▸ **Task goal**: Search the data for the string "reference" and copy each line where it turns up.

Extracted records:
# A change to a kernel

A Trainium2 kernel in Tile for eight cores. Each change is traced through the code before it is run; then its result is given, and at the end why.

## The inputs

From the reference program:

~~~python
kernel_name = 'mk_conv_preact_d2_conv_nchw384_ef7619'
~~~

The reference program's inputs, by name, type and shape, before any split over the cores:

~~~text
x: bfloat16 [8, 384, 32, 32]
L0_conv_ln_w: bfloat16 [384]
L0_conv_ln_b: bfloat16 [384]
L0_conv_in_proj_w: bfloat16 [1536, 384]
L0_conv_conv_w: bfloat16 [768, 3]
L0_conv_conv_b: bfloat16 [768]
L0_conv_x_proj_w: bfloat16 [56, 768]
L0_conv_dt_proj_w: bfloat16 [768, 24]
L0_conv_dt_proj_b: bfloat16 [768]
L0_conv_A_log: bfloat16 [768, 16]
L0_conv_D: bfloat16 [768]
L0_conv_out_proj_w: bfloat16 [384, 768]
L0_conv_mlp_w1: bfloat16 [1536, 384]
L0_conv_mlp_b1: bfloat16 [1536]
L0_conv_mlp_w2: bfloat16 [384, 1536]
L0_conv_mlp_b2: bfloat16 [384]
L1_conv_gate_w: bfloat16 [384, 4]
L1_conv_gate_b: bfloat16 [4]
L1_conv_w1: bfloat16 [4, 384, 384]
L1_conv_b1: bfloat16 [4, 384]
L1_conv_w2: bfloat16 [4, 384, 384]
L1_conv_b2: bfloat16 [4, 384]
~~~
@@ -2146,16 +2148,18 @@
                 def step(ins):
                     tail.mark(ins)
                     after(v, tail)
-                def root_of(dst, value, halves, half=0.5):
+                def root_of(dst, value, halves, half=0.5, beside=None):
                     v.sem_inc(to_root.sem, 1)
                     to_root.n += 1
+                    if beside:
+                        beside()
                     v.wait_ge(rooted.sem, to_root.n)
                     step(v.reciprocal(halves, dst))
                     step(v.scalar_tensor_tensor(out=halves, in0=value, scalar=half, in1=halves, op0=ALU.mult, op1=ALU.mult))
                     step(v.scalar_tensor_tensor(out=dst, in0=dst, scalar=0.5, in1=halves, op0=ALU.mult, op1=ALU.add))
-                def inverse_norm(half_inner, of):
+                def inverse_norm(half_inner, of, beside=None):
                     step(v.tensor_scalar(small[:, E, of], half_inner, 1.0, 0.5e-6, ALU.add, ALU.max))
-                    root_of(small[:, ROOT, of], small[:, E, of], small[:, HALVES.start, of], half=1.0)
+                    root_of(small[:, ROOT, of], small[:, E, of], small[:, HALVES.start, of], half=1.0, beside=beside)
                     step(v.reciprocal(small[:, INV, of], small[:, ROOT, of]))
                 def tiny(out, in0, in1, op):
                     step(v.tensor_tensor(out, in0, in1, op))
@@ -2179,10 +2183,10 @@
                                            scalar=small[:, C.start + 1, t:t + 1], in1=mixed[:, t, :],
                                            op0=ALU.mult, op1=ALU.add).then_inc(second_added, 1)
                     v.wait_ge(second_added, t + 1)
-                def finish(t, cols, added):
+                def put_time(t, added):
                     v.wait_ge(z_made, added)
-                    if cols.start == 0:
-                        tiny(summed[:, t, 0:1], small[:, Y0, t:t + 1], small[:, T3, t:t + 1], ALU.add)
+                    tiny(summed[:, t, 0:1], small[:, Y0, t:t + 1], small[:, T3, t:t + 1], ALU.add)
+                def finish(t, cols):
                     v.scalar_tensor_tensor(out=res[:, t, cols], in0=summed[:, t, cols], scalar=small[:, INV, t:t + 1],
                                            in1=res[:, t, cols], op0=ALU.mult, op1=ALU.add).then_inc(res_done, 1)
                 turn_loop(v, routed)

▸ **Your response**:
From the reference program:
The reference program's inputs, by name, type and shape, before any split over the cores:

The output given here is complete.